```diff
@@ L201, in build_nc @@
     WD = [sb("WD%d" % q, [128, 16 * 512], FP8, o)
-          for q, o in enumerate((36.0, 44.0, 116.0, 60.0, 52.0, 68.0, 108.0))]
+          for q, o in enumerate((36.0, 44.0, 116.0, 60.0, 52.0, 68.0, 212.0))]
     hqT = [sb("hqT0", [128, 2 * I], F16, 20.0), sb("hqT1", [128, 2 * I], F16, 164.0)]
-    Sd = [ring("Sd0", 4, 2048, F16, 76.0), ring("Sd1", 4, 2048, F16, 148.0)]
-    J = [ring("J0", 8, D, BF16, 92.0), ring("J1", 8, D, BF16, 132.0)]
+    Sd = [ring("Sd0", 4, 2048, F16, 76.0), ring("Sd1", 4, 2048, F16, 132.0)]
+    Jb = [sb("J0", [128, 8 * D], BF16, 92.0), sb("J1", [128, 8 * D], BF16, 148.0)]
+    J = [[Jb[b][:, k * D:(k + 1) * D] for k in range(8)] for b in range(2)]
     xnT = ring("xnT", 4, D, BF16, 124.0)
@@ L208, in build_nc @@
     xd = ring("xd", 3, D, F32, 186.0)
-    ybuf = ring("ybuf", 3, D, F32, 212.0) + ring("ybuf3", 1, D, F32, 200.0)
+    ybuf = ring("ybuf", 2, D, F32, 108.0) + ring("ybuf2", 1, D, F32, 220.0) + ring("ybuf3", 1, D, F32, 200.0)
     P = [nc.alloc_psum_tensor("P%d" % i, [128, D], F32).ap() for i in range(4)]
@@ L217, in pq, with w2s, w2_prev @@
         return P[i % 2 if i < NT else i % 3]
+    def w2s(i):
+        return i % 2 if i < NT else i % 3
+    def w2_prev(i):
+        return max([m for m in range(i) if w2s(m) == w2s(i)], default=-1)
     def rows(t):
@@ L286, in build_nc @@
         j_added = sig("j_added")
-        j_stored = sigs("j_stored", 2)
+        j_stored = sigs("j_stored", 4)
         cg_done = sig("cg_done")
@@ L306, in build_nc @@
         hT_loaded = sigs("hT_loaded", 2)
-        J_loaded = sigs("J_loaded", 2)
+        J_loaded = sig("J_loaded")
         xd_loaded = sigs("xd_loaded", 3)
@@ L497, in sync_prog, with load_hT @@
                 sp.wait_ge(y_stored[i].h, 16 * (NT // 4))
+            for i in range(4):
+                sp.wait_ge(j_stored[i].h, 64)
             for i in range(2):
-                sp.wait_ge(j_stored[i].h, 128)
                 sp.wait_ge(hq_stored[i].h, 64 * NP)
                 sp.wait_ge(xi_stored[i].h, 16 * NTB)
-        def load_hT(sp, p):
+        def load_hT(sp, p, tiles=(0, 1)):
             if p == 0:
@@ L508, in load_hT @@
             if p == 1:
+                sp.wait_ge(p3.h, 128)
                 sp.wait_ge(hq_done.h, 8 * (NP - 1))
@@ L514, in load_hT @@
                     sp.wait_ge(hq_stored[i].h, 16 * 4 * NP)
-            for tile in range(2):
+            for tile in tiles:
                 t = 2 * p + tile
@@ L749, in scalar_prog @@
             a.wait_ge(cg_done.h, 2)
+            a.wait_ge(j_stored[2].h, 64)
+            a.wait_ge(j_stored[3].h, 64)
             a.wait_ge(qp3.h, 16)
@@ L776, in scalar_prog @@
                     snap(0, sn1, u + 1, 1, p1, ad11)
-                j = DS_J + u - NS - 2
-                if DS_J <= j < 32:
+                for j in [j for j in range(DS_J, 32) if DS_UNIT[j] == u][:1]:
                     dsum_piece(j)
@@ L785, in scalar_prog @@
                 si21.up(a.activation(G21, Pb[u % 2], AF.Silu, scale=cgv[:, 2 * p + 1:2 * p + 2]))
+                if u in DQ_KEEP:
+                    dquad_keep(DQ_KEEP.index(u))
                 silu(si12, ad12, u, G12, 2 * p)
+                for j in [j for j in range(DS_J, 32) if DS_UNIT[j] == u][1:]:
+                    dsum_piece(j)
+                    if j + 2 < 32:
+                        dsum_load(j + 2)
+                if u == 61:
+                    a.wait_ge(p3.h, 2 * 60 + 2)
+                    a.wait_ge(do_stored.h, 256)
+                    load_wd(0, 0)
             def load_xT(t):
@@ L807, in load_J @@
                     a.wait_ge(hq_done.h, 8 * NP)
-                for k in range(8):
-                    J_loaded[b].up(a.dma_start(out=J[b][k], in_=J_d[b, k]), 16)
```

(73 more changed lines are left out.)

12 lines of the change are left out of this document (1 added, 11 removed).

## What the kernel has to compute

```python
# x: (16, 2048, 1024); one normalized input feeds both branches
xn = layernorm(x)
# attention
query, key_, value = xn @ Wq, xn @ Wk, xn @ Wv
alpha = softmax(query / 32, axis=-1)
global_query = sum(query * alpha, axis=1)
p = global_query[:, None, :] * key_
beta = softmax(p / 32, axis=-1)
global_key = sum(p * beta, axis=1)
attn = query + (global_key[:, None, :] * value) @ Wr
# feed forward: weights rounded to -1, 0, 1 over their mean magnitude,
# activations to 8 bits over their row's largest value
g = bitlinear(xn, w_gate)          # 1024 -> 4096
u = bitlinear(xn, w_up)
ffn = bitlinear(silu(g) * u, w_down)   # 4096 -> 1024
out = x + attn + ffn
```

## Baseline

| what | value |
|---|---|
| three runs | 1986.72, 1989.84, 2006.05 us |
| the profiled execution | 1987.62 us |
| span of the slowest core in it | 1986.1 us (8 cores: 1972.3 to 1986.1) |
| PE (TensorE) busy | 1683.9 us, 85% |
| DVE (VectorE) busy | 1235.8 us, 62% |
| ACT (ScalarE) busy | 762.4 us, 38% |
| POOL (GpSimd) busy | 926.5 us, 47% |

What the task asks -
Each line above that has the word "sigs" must be copied.

Answer for the task -
-        j_stored = sigs("j_stored", 2)
+        j_stored = sigs("j_stored", 4)
         hT_loaded = sigs("hT_loaded", 2)
-        J_loaded = sigs("J_loaded", 2)
         xd_loaded = sigs("xd_loaded", 3)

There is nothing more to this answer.